Of course talent and work is important, however if agencies genuinely want to keep female creatives and build a more balanced creative industry that better caters to their consumers, then they have to accept that women take a slightly different journey to the top and will need their support in making that happen.
As a mum who left the industry to have children and has only recently returned, I can honestly say: it’s not the men that scare me, it’s the hours!
I have no doubt that one of the biggest barriers to woman reaching senior advertising positions is the challenge of juggling a full time creative role with the demands of being a parent.
Agencies are often more focused on the hours you work rather than how efficient you are with your time, or the value you add.
Working mothers are incredibly hard working and though they often no longer have the luxury of long lunches, they have not lost their drive to make great work.
They also offer amazing insights into their lives. They are, after all, the world’s largest group of consumers.
Having now come on board at BMF Sydney, which has created a flexible workplace that embraces parents, I can see that the tide is starting to turn.
If more agencies encouraged mothers to stay on board, offering part time opportunities and accepting the need for more manageable hours, then the industry would stop losing so many talented women.
By supporting mothers when they need it, agencies will have strong, creative women perfectly placed to tackle senior roles in the future.
Melissa Hawkett - Junior Art Director 303 MullenLowe Perth
The ‘boys' club’ coverage is positive in the sense that we’re talking about the issue. But as a way to talk about it, it’s negative. Focusing on it as an issue will only bring awareness to the problem, rather than working on a solution. Instead, more attention could be given to the restrictions and challenges women in agencies face, highlighting the reasons behind gender diversity issues, and starting conversations on how to fix them.

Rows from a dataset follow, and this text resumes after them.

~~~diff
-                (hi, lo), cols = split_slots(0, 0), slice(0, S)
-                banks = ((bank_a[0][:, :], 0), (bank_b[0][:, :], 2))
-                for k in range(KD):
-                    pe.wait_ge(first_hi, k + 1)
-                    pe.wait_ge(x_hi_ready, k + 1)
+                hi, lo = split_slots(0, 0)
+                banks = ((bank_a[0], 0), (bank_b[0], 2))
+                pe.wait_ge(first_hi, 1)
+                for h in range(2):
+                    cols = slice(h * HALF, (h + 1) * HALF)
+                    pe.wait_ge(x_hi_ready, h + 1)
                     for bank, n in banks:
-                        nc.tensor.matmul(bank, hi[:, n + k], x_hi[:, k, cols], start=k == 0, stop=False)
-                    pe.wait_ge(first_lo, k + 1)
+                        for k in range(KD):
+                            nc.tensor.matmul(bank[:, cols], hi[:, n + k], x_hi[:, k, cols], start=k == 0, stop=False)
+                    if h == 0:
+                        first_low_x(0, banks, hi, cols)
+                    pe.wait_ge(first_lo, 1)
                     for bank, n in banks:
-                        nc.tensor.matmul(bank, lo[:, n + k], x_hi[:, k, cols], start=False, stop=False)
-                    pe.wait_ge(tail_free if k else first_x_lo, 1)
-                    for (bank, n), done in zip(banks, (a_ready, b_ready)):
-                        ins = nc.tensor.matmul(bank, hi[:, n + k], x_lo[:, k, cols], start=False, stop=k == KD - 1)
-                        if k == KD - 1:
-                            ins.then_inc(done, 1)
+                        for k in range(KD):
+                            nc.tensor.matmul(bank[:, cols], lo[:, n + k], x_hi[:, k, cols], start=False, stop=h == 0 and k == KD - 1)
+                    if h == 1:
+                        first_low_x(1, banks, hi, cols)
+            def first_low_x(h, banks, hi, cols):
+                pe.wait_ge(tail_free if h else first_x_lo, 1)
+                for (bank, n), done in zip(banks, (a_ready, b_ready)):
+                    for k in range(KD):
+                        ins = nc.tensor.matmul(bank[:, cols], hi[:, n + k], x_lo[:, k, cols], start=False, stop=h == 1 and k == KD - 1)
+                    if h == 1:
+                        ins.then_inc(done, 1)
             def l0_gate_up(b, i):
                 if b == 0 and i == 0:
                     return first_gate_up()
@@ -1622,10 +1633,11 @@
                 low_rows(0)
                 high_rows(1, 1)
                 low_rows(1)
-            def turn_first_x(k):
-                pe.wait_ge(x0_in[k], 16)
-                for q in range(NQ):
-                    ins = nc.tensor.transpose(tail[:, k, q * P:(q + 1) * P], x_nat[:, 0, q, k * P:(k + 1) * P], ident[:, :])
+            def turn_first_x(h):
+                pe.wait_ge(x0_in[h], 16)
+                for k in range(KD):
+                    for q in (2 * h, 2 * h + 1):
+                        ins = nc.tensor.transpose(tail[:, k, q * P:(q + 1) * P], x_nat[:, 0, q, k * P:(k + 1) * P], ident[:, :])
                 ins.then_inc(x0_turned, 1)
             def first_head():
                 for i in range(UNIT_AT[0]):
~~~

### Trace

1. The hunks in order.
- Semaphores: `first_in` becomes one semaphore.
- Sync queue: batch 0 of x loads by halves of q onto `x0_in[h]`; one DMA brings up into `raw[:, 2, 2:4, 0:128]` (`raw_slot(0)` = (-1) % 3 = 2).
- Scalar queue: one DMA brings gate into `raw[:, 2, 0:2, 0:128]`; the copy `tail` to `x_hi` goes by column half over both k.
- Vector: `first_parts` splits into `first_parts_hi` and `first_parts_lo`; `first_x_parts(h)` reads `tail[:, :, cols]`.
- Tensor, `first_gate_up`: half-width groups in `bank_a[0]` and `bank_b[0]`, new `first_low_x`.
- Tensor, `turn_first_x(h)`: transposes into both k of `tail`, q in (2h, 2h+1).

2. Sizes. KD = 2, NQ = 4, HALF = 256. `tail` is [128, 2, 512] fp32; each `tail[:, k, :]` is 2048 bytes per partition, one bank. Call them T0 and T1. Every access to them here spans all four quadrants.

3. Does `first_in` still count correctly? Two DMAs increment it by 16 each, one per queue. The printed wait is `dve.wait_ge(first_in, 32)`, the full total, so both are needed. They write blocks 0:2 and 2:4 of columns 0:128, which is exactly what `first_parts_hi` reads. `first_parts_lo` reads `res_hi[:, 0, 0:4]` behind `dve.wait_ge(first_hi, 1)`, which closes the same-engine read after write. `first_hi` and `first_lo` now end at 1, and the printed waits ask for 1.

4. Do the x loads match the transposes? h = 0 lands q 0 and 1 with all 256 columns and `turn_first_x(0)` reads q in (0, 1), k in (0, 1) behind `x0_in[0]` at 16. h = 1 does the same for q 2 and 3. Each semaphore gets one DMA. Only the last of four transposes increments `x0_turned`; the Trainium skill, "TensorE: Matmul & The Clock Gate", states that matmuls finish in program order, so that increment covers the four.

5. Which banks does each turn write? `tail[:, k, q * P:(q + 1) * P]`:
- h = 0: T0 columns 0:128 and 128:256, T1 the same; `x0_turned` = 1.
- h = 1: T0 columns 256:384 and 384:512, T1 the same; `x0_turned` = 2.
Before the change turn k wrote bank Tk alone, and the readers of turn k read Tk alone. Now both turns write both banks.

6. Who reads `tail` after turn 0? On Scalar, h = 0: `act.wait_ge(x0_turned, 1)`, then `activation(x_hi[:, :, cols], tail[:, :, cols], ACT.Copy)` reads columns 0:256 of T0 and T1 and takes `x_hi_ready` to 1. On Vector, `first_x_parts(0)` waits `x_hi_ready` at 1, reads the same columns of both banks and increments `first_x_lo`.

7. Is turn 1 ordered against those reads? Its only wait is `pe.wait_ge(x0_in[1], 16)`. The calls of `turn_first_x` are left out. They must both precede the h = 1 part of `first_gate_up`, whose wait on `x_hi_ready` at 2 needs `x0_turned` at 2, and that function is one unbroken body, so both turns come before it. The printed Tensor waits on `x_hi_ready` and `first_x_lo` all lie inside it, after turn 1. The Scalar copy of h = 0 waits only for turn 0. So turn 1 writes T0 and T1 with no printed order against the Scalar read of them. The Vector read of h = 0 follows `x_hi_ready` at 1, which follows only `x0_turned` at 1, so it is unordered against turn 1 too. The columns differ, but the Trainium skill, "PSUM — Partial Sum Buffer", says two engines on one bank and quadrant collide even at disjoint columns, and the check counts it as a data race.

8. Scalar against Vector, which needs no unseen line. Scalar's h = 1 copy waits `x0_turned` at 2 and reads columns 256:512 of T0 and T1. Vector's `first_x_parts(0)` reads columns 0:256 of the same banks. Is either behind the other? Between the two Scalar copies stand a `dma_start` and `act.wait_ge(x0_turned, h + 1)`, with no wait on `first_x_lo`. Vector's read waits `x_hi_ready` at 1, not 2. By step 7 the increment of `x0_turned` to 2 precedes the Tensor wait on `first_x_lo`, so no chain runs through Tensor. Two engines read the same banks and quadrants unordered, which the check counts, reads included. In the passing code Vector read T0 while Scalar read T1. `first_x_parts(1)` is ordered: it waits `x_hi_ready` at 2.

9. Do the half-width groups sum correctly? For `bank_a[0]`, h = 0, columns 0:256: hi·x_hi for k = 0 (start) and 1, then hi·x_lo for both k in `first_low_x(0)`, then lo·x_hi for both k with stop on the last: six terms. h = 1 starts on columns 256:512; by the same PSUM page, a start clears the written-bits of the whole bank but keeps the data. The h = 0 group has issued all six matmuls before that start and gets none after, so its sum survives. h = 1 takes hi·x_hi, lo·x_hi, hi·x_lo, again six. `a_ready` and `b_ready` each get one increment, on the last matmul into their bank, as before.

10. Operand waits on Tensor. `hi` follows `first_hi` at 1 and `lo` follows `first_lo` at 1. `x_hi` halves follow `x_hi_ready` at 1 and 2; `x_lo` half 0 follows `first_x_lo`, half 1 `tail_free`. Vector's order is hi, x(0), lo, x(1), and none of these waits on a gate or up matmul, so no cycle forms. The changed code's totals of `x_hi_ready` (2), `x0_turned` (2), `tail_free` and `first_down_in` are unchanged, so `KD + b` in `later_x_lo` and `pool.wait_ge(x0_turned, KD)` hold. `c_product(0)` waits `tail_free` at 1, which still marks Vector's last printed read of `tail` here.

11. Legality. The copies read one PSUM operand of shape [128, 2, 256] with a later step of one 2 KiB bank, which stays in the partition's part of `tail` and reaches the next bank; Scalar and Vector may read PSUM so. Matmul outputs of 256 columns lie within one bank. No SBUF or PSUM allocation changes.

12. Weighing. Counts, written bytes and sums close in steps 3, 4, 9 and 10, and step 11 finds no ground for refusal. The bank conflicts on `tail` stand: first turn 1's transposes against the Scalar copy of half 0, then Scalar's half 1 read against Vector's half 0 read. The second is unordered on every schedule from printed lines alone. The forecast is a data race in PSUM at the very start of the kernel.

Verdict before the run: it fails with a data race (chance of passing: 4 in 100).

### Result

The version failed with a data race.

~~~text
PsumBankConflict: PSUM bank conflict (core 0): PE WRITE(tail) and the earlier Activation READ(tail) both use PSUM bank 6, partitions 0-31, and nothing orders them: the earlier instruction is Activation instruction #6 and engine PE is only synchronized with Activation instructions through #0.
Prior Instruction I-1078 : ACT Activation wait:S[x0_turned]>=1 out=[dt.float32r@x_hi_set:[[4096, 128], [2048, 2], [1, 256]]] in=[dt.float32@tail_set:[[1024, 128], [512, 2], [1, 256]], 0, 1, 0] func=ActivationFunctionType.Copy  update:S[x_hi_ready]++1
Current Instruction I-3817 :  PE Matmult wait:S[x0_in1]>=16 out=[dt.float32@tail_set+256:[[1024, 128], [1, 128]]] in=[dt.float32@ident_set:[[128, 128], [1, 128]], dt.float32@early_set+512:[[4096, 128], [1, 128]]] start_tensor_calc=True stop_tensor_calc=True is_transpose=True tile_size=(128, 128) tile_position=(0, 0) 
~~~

If conversations about women and their achievements, without comment on gender diversity, become a normal and common part of media communications, I think over time gender diversity will improve.

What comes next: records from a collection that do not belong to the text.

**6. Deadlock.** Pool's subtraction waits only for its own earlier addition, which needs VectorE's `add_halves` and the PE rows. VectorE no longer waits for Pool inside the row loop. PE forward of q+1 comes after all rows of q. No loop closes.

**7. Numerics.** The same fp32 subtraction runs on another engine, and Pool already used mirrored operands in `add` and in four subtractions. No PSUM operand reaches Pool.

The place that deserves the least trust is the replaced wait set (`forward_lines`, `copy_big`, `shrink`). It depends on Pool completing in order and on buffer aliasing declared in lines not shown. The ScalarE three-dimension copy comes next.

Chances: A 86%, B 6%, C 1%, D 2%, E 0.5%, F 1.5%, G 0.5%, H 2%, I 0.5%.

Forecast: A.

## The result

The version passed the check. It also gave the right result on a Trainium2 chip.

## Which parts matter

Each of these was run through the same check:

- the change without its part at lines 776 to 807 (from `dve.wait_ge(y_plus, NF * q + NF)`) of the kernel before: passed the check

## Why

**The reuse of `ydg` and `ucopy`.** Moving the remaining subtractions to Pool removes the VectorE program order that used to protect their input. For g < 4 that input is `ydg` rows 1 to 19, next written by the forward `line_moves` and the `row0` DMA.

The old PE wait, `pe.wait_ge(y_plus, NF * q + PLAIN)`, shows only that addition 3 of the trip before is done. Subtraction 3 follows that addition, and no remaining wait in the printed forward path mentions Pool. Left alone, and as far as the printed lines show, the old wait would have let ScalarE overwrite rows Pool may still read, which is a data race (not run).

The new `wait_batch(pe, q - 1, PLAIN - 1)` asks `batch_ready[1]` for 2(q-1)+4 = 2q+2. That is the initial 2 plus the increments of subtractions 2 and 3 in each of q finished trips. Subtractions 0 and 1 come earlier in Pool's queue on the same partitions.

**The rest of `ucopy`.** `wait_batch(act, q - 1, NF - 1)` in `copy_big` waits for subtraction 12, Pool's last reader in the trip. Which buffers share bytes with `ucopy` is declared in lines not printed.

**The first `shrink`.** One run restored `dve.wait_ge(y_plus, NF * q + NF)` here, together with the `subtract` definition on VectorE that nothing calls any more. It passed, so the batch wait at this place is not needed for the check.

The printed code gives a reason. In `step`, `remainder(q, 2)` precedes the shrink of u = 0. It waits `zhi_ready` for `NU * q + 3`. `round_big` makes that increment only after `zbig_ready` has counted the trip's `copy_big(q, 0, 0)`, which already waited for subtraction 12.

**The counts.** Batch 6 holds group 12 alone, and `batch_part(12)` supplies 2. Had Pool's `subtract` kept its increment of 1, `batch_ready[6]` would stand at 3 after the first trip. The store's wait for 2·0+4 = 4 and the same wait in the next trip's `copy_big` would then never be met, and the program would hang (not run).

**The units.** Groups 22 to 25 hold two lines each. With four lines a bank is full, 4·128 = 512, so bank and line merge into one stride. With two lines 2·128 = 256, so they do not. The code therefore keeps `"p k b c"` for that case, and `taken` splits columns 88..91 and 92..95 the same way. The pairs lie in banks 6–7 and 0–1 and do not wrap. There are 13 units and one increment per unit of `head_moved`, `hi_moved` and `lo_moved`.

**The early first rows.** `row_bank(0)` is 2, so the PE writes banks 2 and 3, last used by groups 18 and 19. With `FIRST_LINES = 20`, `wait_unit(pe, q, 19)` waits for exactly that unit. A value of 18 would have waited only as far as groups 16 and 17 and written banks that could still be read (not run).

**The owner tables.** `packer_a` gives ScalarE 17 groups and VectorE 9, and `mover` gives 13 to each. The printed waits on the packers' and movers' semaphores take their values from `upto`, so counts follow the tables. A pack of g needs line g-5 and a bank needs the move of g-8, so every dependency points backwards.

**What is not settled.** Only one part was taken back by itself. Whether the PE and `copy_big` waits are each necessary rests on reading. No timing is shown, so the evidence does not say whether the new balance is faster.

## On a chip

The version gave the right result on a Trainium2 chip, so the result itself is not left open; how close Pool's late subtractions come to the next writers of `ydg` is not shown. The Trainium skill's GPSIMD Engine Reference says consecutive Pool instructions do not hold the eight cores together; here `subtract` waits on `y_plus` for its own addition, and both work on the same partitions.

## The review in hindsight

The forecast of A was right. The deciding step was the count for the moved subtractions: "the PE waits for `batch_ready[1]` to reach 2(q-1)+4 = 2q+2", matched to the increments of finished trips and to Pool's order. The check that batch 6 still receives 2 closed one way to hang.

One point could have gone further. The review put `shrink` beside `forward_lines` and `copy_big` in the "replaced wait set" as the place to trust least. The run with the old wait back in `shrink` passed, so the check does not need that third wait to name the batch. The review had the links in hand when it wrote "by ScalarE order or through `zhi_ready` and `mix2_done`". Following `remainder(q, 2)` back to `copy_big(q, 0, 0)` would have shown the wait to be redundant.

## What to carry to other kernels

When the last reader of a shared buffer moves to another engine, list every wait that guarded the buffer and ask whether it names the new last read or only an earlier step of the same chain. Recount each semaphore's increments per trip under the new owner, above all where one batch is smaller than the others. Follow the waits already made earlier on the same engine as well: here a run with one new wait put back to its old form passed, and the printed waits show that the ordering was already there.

I want to be known for my ideas and my achievements. If I got attention purely for being female, and the need to highlight women, then that would be disappointing. I think we can talk about gender diversity, and we can talk about people’s work and achievement. These don’t need to be in the same conversation.
I think at the moment we are still feeling the impact of history. Workplaces were originally set up for those whose responsibilities were not both children and work, and there have not been structures put in place to support this. If anything, you are seen as neglecting one or the other.
For me, having to balance the two is a scary thought. As an industry, advertising doesn’t lend itself to balance. The hours are long, and the work is demanding. And this is why I think it hasn’t achieved the same gender diversity as other industries.
And in ten years? Sure, just look back ten years.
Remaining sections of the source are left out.